Showing posts with label Chuck Taylor All Stars. Show all posts
Showing posts with label Chuck Taylor All Stars. Show all posts

Tuesday, May 1, 2007

Bourgie Nights


T and I registered for our baby shower last night. Eek.

It took 3 hours. Eek, eek.

Negotiating the ambiguous area between acquiring things one needs and hoarding instant junk is tricky. Going bourgie triggers a nervous response for me; I've devoted much of my life to thinking about possessions and how to keep them from possessing me. I grew up, you see, in a place where people acquired all sorts of stuff--vineyards, mansions, jet airplanes, etc.--and nobody seemed particularly happy about it. Many of the children with whom I played seemed quite, if you'll pardon the expression, fucked in the head.

So, I'm interested in keeping my own impending child from also being fucked in the head.

Undeniably though, we will use the tiny clothes and the pad for the cradle and many of the other items on our list of 43 things for which we registered at (gasp) Babies 'R Us. But when I clutched a pair of miniature Chuck Taylor All Star sneakers, it was out of that false consciousness of consumer rapture against which I try to maintain a certain guardedness.

Around the age of 22 I decided books and films were the only material things I'd allow myself to indulge in buying regularly and with little restriction. And I have. This self-imposed rule has worked for me, and it has restricted my forays into spastic bourgieness. When I impulse buy, it's almost never anything but books or DVDs now, and I suffer little to no buyer's remorse.

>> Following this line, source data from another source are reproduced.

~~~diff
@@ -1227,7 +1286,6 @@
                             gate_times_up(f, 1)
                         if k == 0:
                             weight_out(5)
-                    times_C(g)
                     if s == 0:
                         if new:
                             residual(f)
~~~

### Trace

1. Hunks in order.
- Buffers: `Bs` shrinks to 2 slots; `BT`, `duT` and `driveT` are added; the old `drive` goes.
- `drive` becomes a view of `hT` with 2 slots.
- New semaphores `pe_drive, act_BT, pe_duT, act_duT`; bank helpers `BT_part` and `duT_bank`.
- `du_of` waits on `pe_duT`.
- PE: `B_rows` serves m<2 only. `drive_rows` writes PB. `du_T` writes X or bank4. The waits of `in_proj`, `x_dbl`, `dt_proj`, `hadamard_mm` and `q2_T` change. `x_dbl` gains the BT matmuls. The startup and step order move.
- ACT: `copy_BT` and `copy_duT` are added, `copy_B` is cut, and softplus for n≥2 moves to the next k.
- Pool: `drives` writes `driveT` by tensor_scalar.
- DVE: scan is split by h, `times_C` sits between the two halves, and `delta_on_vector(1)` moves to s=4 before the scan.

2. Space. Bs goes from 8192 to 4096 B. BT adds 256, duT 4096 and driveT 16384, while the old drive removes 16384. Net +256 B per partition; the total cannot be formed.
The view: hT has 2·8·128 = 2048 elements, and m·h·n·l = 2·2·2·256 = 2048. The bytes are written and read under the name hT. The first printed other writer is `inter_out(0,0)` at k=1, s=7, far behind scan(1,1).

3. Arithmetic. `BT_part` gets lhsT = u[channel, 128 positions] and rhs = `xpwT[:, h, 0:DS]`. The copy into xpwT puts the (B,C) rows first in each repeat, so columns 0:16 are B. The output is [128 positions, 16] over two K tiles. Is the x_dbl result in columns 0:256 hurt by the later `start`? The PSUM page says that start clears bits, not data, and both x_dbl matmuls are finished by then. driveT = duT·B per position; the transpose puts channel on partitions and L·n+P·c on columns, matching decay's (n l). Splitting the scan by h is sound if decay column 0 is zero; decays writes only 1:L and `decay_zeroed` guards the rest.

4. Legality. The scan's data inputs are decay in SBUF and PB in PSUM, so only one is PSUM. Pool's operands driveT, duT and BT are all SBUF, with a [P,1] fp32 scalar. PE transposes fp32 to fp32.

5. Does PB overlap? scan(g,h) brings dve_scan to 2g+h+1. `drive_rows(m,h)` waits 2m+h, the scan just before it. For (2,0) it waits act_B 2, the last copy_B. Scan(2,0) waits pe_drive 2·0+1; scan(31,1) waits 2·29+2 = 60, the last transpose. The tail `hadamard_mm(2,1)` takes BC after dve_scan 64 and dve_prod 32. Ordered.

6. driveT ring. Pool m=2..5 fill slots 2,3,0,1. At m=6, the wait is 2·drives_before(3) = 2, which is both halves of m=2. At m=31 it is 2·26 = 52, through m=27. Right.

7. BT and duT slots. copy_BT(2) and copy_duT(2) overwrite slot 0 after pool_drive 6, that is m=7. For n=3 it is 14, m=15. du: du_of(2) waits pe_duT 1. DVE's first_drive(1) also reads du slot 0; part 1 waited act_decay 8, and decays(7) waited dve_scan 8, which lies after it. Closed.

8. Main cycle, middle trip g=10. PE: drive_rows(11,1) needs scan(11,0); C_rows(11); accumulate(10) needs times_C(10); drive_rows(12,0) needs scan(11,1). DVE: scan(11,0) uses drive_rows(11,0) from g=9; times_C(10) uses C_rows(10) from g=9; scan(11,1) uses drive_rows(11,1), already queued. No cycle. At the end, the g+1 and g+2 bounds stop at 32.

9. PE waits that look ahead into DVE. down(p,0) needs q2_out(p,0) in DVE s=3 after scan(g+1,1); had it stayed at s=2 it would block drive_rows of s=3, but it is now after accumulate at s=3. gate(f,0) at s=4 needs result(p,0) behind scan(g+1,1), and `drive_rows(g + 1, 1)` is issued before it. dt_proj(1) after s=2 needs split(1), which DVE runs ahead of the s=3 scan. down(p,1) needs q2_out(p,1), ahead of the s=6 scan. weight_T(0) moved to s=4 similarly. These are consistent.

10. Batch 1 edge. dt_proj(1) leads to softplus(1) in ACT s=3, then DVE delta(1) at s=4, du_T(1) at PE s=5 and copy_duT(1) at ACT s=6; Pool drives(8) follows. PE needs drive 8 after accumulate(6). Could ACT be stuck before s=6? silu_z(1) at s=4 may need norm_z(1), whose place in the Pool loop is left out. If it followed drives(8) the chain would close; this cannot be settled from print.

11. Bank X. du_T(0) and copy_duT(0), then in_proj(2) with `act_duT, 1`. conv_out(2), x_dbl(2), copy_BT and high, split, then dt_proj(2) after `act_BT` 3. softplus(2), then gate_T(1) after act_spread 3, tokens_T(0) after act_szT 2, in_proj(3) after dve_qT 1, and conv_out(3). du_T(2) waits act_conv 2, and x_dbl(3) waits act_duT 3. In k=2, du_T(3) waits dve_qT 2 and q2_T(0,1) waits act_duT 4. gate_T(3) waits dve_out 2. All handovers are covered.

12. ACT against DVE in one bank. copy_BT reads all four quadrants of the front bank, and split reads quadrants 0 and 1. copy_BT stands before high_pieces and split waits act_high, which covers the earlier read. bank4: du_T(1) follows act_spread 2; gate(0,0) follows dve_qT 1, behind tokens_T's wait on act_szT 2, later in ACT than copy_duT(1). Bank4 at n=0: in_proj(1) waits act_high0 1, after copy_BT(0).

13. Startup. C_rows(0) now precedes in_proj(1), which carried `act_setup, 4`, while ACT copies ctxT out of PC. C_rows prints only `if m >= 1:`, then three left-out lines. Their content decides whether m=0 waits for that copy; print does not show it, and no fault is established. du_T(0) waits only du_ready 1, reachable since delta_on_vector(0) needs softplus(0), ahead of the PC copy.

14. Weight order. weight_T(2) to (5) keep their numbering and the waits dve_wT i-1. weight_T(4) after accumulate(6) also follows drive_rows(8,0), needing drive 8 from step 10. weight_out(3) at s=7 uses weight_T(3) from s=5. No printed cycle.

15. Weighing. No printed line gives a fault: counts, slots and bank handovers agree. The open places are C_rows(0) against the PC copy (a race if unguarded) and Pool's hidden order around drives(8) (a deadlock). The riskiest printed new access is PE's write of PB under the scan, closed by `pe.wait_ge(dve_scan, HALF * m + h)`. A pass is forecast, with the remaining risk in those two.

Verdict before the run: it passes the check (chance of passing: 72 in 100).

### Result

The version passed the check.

But now I sense the rules are changing. The kid will want things. Worse, I will want to buy things for the kid.

A professor friend of mine, who teaches the Bible as literature and was herself once a nun, told me she could not lead a spiritual life (meaning, for her, an ascetic life) because she knew she took too much pleasure in material things to ever give them up. She lives in a big, beautiful house with marble everywhere. I don't know her kid, but he doesn't seem fucked in the head.

Still, I think it's necessary to regard temporal things with a certain contempt in order to have good character. And yet there I was, in a hideous crackerbox store in a hideous suburb, firing away with a scanning gun at bar-coded merchandise with the expectation that friends and relatives might spend their hard-won money buying some of it for us. And what does a baby need sneakers for, anyway?

My god though, those mini-Chucks are so cute. I gotta have them.